## Performance Characterization of the Tile Processor Architecture: Lessons Learned

Eric Grobelny, Jim Passwater, and Andrew White Honeywell Aerospace, Defense, and Space Systems Clearwater, FL eric.grobelny@honeywell.com

## Abstract

As silicon technologies progress, they get closer and closer to their physical limitations. No longer can we squeeze more performance from increasing clock frequencies, but rather, we must look to parallelization to improve performance. As feature sizes shrink and the number of transistors on a single die increases, it becomes advantageous to incorporate more than one compute core into the chip. In fact, most CPUs sold today have at least two cores.
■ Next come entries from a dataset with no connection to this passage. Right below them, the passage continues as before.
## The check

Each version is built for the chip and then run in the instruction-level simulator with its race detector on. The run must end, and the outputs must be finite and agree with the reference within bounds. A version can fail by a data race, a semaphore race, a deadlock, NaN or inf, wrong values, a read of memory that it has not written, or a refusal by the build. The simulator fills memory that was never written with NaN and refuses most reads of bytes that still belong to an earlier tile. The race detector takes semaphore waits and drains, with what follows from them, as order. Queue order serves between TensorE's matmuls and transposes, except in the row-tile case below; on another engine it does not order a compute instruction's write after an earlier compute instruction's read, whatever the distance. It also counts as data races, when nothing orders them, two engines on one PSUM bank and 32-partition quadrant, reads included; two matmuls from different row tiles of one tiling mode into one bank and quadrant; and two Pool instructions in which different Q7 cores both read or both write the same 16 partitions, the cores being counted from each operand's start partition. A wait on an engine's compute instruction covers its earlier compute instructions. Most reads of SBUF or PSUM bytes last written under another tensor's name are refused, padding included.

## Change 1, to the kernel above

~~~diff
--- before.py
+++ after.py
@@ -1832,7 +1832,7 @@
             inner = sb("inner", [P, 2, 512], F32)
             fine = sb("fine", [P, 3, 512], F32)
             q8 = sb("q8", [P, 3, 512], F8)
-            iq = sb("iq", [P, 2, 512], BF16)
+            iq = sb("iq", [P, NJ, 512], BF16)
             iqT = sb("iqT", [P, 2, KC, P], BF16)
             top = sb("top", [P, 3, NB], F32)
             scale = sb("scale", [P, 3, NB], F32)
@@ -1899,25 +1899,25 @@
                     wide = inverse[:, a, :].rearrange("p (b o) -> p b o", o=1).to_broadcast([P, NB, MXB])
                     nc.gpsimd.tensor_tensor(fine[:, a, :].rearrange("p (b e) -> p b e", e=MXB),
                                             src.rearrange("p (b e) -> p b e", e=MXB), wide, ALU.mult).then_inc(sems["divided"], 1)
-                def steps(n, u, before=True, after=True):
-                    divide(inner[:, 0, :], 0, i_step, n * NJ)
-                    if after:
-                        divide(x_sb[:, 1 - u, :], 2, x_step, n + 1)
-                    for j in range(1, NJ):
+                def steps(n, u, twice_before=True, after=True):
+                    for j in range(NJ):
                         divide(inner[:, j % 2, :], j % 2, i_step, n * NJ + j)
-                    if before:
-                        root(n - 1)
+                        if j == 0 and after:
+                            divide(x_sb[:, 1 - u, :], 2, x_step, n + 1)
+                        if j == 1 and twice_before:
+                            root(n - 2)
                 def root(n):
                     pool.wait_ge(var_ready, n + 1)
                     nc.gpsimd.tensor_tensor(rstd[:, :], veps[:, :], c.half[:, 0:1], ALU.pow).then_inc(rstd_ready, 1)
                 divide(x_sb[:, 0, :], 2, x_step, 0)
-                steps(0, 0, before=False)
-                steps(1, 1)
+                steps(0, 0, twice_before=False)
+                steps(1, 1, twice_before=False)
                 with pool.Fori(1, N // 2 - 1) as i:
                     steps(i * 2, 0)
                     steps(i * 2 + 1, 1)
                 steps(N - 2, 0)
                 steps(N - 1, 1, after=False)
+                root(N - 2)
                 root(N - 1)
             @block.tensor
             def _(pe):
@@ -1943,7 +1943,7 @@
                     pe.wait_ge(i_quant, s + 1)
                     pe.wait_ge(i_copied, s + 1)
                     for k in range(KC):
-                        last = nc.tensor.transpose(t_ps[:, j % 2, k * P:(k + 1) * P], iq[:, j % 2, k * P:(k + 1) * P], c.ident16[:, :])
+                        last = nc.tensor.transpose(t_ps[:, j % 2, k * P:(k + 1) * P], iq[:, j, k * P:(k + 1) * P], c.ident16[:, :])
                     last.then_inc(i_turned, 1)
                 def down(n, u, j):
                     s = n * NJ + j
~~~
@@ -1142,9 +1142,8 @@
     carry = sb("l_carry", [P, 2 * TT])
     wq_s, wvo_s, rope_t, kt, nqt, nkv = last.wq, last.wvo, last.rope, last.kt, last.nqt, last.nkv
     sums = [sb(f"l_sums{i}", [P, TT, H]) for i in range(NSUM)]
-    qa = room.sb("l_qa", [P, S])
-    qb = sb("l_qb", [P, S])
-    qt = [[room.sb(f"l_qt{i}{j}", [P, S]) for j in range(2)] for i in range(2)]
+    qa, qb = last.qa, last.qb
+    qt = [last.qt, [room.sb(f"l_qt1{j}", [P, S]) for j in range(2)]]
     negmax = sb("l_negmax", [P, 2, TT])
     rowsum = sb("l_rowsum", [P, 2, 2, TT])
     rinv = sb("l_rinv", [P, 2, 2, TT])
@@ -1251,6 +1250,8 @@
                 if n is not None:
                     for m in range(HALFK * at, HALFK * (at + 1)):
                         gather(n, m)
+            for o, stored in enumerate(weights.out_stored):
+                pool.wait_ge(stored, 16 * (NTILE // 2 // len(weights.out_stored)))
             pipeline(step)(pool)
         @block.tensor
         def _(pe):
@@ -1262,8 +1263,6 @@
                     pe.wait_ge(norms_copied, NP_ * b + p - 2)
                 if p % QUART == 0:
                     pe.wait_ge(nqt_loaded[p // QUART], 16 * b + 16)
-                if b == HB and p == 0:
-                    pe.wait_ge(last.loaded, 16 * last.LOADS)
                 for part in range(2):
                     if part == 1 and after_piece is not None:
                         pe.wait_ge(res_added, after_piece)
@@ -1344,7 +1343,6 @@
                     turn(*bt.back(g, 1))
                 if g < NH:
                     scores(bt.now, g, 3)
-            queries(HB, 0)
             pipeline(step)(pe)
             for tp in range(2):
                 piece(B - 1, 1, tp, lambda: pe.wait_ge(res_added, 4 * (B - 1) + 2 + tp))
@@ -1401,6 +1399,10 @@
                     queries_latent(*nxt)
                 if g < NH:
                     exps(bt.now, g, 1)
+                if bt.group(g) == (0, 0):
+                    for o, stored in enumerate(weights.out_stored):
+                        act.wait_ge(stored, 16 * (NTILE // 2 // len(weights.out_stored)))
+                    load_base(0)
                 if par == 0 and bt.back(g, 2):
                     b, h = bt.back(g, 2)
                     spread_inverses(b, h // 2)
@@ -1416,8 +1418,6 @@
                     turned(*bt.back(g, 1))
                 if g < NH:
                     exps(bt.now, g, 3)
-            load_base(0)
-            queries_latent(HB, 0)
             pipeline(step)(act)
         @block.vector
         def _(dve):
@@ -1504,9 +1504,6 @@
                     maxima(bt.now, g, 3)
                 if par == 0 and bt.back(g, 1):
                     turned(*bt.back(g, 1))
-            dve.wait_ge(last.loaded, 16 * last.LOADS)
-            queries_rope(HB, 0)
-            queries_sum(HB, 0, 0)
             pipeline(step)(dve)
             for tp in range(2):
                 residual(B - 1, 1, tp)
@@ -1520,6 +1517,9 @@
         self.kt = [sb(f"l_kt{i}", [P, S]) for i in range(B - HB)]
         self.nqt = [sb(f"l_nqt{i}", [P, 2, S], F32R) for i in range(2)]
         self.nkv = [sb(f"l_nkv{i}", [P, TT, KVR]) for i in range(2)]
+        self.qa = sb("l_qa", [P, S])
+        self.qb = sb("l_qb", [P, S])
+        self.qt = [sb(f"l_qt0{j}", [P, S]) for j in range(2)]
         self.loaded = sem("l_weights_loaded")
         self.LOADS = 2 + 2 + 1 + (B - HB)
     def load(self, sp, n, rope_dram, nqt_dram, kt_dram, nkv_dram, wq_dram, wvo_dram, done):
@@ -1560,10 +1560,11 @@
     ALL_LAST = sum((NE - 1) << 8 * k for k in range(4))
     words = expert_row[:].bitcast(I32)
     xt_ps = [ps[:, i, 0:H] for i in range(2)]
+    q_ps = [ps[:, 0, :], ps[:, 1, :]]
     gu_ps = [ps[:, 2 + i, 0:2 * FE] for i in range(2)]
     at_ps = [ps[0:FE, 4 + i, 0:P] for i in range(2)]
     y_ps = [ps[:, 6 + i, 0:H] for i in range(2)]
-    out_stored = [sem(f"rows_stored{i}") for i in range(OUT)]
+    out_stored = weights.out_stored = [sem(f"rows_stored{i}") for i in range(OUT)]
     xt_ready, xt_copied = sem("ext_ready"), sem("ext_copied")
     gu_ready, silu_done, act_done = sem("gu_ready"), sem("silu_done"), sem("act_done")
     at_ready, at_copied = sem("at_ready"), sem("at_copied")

While the desktop and workstation realm of commercial computing typically max out at eight cores, high-performance computing platforms are using 10s to 100s of cores.
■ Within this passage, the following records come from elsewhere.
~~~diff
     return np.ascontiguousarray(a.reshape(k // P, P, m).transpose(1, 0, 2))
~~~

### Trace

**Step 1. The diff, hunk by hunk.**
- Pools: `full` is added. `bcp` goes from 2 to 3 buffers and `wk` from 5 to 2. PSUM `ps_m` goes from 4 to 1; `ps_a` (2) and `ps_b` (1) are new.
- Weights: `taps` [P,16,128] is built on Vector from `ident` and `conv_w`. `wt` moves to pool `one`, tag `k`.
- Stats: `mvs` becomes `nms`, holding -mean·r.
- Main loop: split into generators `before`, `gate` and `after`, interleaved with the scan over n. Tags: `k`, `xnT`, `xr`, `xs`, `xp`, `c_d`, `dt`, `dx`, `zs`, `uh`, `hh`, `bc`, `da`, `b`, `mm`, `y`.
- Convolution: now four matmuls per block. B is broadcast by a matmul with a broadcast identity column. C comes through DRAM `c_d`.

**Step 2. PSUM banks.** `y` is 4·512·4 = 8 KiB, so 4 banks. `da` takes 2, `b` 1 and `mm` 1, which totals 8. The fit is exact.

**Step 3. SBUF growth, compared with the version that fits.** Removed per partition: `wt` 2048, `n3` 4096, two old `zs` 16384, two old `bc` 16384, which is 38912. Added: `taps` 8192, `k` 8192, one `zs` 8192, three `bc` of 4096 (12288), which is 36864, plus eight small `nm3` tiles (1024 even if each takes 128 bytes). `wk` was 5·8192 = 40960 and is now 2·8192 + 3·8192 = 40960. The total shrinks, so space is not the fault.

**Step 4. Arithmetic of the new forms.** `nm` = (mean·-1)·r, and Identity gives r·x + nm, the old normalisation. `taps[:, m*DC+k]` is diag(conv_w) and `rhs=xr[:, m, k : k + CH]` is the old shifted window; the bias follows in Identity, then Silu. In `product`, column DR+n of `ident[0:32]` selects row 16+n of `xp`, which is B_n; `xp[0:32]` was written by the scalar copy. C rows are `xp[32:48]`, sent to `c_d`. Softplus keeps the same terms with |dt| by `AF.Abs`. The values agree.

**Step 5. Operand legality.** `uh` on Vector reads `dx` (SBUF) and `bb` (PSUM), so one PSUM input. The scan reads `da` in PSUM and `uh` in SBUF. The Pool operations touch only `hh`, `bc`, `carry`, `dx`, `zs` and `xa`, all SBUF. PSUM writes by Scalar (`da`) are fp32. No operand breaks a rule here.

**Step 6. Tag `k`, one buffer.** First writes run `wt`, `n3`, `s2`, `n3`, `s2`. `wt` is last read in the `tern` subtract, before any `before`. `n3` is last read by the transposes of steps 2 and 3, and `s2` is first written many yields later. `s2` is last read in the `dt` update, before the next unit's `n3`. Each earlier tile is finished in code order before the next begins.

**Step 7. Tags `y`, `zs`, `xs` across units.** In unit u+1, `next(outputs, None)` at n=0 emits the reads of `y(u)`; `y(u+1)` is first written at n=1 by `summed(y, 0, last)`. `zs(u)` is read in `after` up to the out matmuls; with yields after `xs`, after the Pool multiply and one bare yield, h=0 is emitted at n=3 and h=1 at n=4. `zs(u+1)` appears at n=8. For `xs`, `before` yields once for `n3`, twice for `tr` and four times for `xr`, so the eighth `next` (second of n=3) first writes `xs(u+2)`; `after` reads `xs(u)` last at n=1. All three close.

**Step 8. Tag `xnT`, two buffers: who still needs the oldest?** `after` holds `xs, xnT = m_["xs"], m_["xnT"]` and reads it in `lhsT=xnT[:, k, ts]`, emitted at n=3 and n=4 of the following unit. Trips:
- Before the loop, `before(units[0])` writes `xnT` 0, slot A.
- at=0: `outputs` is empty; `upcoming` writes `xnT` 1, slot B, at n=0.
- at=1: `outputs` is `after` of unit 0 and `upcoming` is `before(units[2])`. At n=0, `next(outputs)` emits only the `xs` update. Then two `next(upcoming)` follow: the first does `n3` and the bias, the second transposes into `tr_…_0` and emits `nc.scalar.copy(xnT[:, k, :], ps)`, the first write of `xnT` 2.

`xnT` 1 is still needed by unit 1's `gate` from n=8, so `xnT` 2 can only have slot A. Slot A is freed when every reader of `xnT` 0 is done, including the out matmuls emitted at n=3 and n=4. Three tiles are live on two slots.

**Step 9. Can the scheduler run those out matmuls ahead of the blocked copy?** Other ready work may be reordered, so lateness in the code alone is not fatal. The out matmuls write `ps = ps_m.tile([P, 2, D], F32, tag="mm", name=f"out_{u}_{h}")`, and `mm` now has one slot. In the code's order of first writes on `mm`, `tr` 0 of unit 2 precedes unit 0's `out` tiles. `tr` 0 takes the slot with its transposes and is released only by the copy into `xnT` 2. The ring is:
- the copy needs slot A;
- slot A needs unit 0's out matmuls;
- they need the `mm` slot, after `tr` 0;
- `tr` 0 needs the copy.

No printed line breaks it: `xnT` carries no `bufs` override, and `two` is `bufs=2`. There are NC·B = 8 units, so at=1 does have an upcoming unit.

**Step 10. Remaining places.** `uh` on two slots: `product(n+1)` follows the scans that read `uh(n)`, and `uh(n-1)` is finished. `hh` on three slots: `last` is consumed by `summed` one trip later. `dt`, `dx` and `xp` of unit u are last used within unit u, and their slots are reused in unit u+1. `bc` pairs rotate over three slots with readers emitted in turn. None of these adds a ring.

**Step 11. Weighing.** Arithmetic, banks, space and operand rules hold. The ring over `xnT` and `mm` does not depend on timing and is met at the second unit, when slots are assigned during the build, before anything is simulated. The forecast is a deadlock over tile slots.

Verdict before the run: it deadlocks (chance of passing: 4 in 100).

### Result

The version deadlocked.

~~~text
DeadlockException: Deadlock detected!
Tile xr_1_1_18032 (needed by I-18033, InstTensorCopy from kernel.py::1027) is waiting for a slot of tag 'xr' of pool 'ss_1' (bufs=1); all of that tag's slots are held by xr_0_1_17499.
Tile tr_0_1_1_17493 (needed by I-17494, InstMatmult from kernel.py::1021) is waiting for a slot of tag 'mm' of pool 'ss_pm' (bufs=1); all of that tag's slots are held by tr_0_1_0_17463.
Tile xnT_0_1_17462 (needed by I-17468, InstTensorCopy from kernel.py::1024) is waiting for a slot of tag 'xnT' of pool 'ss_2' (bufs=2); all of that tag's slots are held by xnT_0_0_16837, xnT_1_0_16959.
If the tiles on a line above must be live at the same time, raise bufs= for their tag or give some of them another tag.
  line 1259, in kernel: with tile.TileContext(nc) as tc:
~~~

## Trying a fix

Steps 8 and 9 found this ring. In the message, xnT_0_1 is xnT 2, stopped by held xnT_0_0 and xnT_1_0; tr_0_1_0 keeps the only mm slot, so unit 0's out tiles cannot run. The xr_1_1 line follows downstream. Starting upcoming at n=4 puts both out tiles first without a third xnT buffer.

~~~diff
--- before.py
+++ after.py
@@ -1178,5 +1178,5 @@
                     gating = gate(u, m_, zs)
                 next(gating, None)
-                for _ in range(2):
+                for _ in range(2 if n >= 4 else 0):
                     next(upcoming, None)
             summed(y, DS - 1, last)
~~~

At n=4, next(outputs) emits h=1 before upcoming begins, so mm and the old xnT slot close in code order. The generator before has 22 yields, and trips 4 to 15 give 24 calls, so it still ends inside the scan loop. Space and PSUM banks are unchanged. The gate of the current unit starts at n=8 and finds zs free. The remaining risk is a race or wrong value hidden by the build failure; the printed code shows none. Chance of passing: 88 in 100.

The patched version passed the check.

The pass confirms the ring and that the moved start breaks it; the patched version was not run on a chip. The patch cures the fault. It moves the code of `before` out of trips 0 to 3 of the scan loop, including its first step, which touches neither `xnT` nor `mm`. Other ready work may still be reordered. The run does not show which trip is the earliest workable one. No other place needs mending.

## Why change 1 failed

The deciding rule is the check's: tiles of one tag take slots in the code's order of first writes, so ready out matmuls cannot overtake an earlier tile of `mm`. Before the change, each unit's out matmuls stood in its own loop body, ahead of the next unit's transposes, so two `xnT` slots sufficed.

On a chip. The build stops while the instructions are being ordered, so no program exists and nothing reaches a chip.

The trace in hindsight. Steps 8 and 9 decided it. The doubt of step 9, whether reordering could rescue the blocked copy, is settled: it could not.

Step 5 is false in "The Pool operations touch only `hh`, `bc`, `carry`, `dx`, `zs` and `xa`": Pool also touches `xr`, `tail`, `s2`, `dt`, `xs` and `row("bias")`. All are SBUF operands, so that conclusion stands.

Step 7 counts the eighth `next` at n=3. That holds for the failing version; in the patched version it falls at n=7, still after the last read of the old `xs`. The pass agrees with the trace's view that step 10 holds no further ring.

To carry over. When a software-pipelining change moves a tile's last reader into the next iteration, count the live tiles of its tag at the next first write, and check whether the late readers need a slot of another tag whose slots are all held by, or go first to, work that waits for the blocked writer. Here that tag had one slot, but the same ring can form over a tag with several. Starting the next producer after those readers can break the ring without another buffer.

The Tile64 from Tilera is one such device that uses 64 general-purpose processing cores interconnected in a mesh topology to provide massive parallelism with high-performance peripherals to support memory and I/O operations off-chip [1]. Figure 1 illustrates the Tile64 architecture and its various components and interconnects.



Figure 1: Tile64 architectural diagram [courtesy of Tilera].

While the capabilities and theoretical performance of the Tile64 are impressive on paper, efficiently utilizing its topology and resources are paramount in order to squeeze the most performance from the device. In fact, care must be taken to ensure highly efficient code when dealing with not only the architecture, but also the compiler [2]. In this paper, we will discuss four topic areas that deal with efficient use of the complex Tilera architecture. These topics include:

 Memory interfaces – focusing on DMA writes/reads to and from various banks of memory with and without the use of shared memory

- 2) **Inter-tile networks** focusing on the performance of the User Dynamic Network (UDN), the Memory Dynamic Network (MDN), and the I/O Dynamic Network (IDN).
- 3) Inter-tile communication mechanisms focusing on message passing and channels (buffered, streaming, and raw channel types)
- Power-saving features/techniques focusing on sleep mode and other ways to reduce power consumption

For each of these topics, we will discuss the setup, benchmarks, and tests executed to evaluate the performance implications of using one mechanism/library/programming model over another. Rather than explaining the reasons behind our reported performance numbers, we will focus on the "lessons learned" by demonstrating the performance gains/losses under various scenarios and providing recommendations for using the best mechanisms for those scenarios.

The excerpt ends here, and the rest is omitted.